The Dutch are the people of Holland (now the Netherlands). The Dutch arrived in India shortly after the Portuguese. The Dutch have long been experts in sea trading. The Dutch government granted the United East India Company of the Netherlands license to trade in the East Indies, including India, in 1602. Dutch India was more of a geographical location than a political authority. In comparison to the Portuguese and the English, the Dutch had the shortest presence in India of all the European colonial powers.
Dutch history in India
The Dutch East India Company was founded in 1602 and signified the Dutch entrance in India. They arrived in Andhra Pradesh’s Masulipatam (now Machilipatnam). From 1605 to 1825, they occupied the Indian subcontinent. Given the growing demand for Indian spices from Asia in Europe, the Dutch arrived to India with the intention of trading. The establishment of the Dutch East India Company marked the beginning of the modern multinational company (MNC). Following a pact between the Zamorin of Calicut and the Dutch chief, Steven Van der Hagen, Dutch trading in India began on November 11, 1604. The goal was to force the Portuguese off the Malabar Coast, but this was never achieved. The Dutch, on the other hand, soon built commercial facilities in various parts of India and traded cotton, textiles, silk, Indigo, and Golconda diamonds. In 1661, the Dutch conquered the Portuguese and took control of all of Malabar.
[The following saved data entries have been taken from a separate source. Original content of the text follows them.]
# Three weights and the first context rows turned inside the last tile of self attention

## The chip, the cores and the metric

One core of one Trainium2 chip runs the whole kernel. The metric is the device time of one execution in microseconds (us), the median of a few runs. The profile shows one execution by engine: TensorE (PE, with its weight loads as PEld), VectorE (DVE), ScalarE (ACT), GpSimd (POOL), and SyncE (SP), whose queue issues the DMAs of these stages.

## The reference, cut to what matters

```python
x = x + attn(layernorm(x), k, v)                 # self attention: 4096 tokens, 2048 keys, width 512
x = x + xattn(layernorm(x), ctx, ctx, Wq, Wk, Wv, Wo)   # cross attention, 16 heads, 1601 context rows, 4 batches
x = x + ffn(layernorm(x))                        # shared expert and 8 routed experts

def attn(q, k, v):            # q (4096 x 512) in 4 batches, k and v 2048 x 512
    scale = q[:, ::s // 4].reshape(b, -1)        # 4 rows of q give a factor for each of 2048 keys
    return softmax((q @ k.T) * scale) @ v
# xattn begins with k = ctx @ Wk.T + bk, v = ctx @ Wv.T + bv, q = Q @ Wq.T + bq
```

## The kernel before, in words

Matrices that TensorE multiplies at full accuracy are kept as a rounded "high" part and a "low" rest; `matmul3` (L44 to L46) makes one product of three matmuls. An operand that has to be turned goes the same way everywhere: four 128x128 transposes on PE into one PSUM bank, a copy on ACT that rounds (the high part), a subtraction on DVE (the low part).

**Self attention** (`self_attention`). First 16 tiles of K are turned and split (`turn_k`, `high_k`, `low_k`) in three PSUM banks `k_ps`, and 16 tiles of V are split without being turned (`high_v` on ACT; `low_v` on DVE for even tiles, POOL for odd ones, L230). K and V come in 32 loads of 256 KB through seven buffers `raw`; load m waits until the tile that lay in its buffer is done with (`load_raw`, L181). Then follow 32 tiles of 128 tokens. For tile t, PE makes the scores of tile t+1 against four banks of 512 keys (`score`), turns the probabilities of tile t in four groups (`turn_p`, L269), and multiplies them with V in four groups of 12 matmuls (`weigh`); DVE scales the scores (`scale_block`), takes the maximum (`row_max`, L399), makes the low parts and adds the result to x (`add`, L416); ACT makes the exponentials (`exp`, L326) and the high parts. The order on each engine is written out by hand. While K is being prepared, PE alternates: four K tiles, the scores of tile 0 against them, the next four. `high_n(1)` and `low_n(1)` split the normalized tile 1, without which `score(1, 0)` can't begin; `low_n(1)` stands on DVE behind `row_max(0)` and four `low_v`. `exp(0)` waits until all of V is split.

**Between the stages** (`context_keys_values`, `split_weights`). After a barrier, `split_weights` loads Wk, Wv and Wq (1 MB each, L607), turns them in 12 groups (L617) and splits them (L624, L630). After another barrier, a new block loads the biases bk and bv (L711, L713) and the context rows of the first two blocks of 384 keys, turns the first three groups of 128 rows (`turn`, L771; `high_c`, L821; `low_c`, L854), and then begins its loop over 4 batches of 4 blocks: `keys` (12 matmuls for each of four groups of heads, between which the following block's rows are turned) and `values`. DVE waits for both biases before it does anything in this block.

They had now mastered the pepper trade and made tremendous profits selling pepper, which was known in Europe as “Black Gold.” In the 17th century, nothing could stop the Dutch from capturing Pondicherry from the French in 1693. In the East Indies, the Dutch became a large producer of sugar and coffee, as well as a big exporter of spices and textiles. During their time in India, the Dutch tried their hand at currency manufacture as well. They established mints in Cochin, Masulipatam, Nagapatam Pondicherry, and Pulicat as their trade grew. Furthermore, the Pulicat mint issued a gold pagoda with an image of Lord Venkateswara (god Vishnu). The Dutch minted coins that were all based on local coinages.
The Decline of Dutch power The Dutch East India Company began to fade in the mid-eighteenth century. It was characterised by poor corporate practices, corruption, and political upheaval. Martanda Verma, the formidable monarch of Travancore, defeated the Dutch in 1741 and reclaimed control of Malabar. The fourth Anglo-Dutch war, in which the British navy sunk Dutch ships and seized trading ports, resulted to their bankruptcy in 1799. Finally, the Anglo-Dutch Treaty of 1825 ended the Dutch dominance in India by transferring all Dutch assets to the British.